‘Hurt, angry, anxious, scared’: Converging crises lead to US baby formula shortage

‘Hurt, angry, anxious, scared’: Converging crises lead to US baby formula shortage

Politics

Along with much of the globe, US consumers are reeling from a cost of living and supply-chain crisis. One example is a shortage of baby formula caused by a constellation of factors, from rampant inflation to a massive recall over safety concerns.   

US media outlets are sounding the alarm with dramatic, emotional headlines: “Miami Valley families desperate,” announced one headline on the website of local Florida TV station WRGT. “I am currently having the worst time finding formula,” one mother of a 9-month-old told Salt Lake City’s KSL-TV. “It’s been such a stressful time,” she continued. “I never thought it would come down to something like this, where parents have to really struggle with options for their babies to eat.”

The US is facing a nationwide shortage of milk powder: Almost 40 percent of common baby formula brands were sold out across the US during the week starting April 24. That same week, more than half of the baby products usually sold were not available in six states – Texas, Tennessee, Missouri, Iowa, North Dakota and South Dakota.

And the crisis is set to endure. “We anticipate baby formula to continue to be one of the most affected products in the market,” Ben Reich, CEO of price tracking website Datasembly, told CNN.

‘I cannot find it’

Social media have been inundated with photos of empty shelves while parents recount endless treks to different supermarkets in search of the elusive formula.

“I have two children. I cannot find it. I can purchase this today. I can pay cash,” Dallas resident Ashley Hernandez wrote on eBay after finding a seller offering 10 tins for $40 each of a very specific baby formula her children need for health reasons.

“Every day, we hear from parents who are hurt, angry, anxious and scared,” Brian Dittmeier, senior director of public policy at the National Women Infant Children Association, told The New York Times. “The lives of their infants are on the line.”

In the US, powdered milk is an essential part of the diet of 75 percent of babies over the age of 6 months. This means the shortage could well leave a significant mark on children’s future development.

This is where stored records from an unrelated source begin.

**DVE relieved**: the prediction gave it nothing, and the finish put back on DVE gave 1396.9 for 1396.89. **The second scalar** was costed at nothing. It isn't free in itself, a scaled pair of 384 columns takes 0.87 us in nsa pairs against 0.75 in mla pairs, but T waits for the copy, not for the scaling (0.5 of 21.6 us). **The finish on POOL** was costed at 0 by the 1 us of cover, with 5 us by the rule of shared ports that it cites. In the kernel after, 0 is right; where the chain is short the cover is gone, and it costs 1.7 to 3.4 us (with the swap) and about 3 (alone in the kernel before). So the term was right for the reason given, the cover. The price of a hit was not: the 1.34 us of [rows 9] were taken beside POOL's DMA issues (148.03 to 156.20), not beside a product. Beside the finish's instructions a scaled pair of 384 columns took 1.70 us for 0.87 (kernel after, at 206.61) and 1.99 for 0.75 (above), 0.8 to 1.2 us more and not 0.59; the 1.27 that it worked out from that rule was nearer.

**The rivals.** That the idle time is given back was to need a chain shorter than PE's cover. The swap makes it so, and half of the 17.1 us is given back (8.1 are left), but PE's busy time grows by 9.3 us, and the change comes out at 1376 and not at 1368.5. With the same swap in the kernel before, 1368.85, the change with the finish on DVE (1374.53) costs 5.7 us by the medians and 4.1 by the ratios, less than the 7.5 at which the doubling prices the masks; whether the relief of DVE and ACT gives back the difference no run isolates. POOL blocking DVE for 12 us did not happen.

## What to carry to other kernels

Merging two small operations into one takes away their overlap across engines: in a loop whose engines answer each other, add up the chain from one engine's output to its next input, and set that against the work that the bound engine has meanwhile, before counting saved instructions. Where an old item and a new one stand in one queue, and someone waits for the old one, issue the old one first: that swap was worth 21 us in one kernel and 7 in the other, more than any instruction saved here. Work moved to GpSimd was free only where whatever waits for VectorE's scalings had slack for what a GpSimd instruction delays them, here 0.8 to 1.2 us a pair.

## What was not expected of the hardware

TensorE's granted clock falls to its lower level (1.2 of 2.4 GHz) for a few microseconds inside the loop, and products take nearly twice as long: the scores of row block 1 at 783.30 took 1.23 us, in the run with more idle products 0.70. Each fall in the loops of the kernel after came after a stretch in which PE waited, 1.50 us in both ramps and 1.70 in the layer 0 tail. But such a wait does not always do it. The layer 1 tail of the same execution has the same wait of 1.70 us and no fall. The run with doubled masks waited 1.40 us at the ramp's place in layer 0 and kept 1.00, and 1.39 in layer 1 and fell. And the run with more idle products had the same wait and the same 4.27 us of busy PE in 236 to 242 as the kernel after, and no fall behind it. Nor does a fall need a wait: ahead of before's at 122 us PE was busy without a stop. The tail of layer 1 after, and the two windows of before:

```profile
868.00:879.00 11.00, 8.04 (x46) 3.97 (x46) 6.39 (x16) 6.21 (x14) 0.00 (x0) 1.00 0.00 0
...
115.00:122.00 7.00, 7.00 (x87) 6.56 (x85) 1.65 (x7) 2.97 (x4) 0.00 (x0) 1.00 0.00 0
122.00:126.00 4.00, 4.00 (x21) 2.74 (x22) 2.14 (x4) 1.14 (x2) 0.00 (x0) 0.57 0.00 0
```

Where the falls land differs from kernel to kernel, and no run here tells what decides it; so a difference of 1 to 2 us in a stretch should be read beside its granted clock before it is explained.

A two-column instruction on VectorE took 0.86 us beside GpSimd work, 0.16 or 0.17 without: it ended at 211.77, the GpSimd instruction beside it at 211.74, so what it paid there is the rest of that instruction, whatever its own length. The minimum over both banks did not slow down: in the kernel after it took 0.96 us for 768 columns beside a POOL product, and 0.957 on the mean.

Politicians have made much of the problem – especially in the Republican Party. Several of its members have urged US President Joe Biden’s administration to declare the baby formula shortage a “national crisis”. Adopting the classic “nationbuilding at home” approach, some Republicans have urged Biden to reduce financial support to Ukraine and use those funds to help American mothers.

Some Democrats have also implored Biden to do more, notably Congresswoman Abby Finkenauer of Iowa, who called on the White House to use the Defense Production Act, a law created in 1950 at the outset of the Korean War that allows the federal government to force companies to prioritise producing certain products.

The spectre of inflation

The crisis has intensified over the past year due to global factors. When it became evident in spring 2021 that coronavirus lockdowns had snarled global supply chains, it seemed that baby milk powder was just part of a long list of affected products. Major suppliers to the US market like Nestlé, Reckitt and Abbott make their products in America, but crucial ingredients are imported from countries like China.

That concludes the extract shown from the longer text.